Embora qualquer piloto esteja vulnerável a ser uma vítima da complacência, aqueles que trabalham em empresas menores, longe do alcance dos setores de treinamento e padronização de uma grande linha aérea, talvez estejam mais suscetíveis. Em um grupo pequeno, todos os pilotos se conhecem e sentem-se confortáveis uns com os outros e aprendem a fazer as coisas sem criar atritos. Na medida em que se sentem mais confortáveis, as tarefas mais chatas deixam de ser feitas e, quanto mais atalhos são tomados sem causar incidentes, mais ficam tentados a repeti-los. Tudo isto vai surgindo sem que a pessoa perceba.

Pilotos deixam de seguir os procedimentos padrão por se julgarem conhecedores profundos do avião ou do tipo de voo. Outras vezes, tomam decisões que diminuem as margens de segurança que existem nas normas e regulamentos de aviação por se sentirem confortáveis com uma condição após repeti-la por várias vezes. Até o dia em que algo acontece, até o dia em que ele comete um erro (sim, você comete erros), mas agora as margens de segurança e os procedimentos não estão mais lá para protegê-lo.


COMBATENDO A COMPLACÊNCIA

Existem várias maneiras de combater a complacência nas operações de voo. A primeira e mais importante consiste em aceitar que esteja acontecendo com você.  Admita a possibilidade, você é um piloto experiente, faz esse trabalho há anos e repetidas vezes, conhece tudo de trás para frente.  Você acredita mesmo que seu nível de alerta e de atenção aos detalhes hoje é o mesmo de quando começou na atividade? Ou você agora está mais relaxado, às vezes relaxado demais?

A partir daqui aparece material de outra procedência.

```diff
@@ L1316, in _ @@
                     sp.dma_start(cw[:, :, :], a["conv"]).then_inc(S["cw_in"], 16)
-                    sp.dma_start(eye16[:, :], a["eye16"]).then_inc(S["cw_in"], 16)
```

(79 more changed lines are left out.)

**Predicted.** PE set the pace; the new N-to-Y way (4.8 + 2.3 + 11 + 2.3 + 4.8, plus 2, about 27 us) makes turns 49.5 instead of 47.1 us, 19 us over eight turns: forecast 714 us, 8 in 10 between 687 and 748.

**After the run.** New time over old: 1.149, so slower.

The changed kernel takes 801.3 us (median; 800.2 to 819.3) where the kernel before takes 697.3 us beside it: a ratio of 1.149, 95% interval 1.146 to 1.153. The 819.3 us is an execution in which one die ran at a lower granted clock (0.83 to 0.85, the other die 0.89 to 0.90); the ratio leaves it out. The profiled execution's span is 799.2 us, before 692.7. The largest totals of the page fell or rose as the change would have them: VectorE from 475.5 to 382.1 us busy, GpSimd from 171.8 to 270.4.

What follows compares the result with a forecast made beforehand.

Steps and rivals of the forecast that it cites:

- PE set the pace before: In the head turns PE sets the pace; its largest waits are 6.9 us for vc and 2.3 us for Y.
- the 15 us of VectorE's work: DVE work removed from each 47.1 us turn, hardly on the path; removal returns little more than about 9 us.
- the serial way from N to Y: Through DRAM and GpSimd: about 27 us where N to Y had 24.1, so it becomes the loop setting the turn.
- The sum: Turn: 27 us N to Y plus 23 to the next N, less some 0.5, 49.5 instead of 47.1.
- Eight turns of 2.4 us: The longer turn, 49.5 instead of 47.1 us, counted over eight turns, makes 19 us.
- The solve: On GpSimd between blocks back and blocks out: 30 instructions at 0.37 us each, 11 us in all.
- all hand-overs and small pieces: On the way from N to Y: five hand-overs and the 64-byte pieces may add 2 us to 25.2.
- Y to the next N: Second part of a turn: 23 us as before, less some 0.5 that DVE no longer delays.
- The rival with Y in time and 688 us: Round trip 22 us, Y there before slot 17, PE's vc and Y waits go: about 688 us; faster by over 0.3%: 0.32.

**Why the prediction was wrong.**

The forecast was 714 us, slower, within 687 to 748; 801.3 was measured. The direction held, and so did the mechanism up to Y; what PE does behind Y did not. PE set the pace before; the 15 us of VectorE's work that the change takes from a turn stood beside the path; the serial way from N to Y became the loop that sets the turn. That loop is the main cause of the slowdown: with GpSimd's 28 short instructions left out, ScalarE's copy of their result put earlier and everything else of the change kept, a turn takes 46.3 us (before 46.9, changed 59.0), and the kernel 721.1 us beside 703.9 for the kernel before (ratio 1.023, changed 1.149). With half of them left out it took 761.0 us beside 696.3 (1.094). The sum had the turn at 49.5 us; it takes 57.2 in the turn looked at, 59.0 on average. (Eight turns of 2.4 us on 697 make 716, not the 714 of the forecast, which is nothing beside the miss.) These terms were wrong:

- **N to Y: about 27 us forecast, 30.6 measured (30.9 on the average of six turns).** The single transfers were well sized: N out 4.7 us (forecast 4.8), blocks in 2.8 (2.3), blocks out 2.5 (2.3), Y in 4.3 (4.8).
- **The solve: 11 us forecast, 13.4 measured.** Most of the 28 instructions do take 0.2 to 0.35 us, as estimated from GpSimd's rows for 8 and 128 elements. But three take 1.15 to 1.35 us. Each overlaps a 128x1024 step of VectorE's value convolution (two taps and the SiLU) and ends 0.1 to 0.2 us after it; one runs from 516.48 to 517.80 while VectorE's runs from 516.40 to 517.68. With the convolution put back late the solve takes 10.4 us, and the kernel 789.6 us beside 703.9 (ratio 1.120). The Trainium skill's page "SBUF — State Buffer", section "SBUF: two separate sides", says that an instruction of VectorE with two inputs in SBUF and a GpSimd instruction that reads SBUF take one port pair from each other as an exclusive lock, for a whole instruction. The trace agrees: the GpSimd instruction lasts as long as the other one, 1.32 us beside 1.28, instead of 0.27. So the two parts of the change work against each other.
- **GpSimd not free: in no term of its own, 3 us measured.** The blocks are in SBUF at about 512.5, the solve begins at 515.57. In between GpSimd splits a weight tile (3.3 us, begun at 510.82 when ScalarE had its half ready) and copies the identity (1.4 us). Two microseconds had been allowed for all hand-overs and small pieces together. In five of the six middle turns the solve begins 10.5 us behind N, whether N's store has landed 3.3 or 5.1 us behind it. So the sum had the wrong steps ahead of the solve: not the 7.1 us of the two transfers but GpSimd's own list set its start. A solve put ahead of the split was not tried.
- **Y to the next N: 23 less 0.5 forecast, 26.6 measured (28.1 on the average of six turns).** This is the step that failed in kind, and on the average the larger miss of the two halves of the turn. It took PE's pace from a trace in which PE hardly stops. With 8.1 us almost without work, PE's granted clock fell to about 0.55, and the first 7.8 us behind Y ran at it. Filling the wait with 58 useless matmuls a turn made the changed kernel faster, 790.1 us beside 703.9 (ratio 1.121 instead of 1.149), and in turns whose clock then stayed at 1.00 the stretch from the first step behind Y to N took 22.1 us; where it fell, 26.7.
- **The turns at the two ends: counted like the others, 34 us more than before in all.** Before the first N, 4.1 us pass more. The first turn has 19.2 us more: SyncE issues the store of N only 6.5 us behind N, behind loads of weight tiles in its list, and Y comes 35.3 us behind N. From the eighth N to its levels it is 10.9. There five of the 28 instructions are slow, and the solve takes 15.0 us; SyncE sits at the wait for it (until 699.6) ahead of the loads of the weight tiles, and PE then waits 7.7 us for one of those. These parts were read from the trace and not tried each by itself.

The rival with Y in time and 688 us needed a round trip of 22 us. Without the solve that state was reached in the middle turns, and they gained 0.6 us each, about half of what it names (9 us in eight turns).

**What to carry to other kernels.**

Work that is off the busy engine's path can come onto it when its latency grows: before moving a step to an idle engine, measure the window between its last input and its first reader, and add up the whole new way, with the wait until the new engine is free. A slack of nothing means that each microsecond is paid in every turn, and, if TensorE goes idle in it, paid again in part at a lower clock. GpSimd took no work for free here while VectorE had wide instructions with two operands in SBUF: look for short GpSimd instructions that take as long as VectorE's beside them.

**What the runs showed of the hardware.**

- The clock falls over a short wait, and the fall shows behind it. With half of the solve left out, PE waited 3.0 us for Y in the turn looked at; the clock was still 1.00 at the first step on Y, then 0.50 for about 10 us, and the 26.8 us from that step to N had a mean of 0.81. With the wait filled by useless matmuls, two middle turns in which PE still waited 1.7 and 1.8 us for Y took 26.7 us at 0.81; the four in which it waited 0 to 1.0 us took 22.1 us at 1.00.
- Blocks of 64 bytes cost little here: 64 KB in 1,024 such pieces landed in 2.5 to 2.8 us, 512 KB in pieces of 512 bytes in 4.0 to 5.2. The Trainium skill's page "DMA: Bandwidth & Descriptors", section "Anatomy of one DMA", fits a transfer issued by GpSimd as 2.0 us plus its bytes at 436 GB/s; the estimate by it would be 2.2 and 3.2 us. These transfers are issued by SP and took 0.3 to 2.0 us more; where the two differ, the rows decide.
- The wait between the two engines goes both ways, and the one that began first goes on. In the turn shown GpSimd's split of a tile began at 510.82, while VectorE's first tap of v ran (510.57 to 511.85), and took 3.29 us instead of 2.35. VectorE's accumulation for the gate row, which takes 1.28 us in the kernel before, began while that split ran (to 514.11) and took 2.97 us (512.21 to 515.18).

Será que você ainda conhece os procedimentos com o mesmo nível de proficiência que os pilotos que acabaram de sair do treinamento? Se entendermos que é possível de acontecer, então vejamos que ferramentas podemos usar para combater a complacência:
  • Estudo: procure estar atualizado com a sua aeronave e com a sua operação, o que nem sempre é fácil pois a aviação está em evolução constante; por isso mesmo, estar atualizado exige algum esforço da sua parte e envolve reler os manuais de sistemas, os procedimentos normais e de emergências, boletins operacionais e os regulamentos de tráfego aéreo, entre outros; uma outra ação bastante recomendável é a leitura de relatórios de acidentes com aeronaves iguais à sua ou aeronaves diferentes mas com o mesmo tipo de operação; as fontes de informação são inesgotáveis e o aprendizado é muito grande; aprenda com o erro dos outros.
  • Disciplina: com aquele conhecimento na cabeça, é preciso haver uma decisão consciente de empregá-lo todo o tempo, não somente quando for conveniente; voe e opere a sua aeronave conforme os padrões recomendados; a complacência corrói a disciplina e a falta de disciplina alimenta a complacência; é um circulo vicioso, traiçoeiro, que você precisa perceber e cortar antes que o pior aconteça;
  • Companheirismo: quando você voa como parte de uma tripulação, a melhor ferramenta contra a complacência é ter ao seu lado um colega que esteja monitorando a operação e que esteja disposto a falar; nenhum ser humano é perfeito e nenhum piloto opera com perfeição todo o tempo; erros operacionais acontecem a toda hora e ter alguém disposto a falar vai aumentar sua percepção sobre seus erros; lembre-se, é muito mais fácil identificar a complacência nos outros do que em si mesmo, portanto não é má idéia confiar na avaliação do seu parceiro; e, quando receber uma crítica, sua reação deve ser compatível, ou seja, você não deve desmerecer o comentário do colega que está disposto a te ajudar;
Complacência é um fator significativo em acidentes aéreos e surge sorrateiramente, rebaixando os padrões até o momento em que os riscos nem mais são percebidos com clareza, como vimos no acidente com o Gulfstream. Assim, é importante reconhecer as condições que facilitam seu aparecimento, identificar os seus sintomas e ter disposição para combatê-los. As ferramentas estão aí e são muito mais fáceis de serem adotadas do que se ver envolvido nas consequências de um acidente. Com todas estas informações, esperamos ter cada vez menos casos como daquele piloto que, perguntado se sabia a diferença entre ignorância e complacência, respondeu: “eu não sei e não me importo...”.



Referências:
- Complacency in Risk Management, Don Andrews
- Edge of Envelope Flying, Russel Williams
- Countering Complacency, James Albright
- Complacency in the Flight Department, Mario Pierobon
- The Curse of Complacency, Terry Tolleson
- Complacency, Eddie Haskel

24 comentários:

  1. Muito bom David !! Gostaria de poder usar seus textos com meus alunos de Ciências Aeronáuticas em sala de Aula. Eles são excelentes e tão práticos e objetivos. Como faço para conseguir seus textos ? Beijos Conceição ( Concita)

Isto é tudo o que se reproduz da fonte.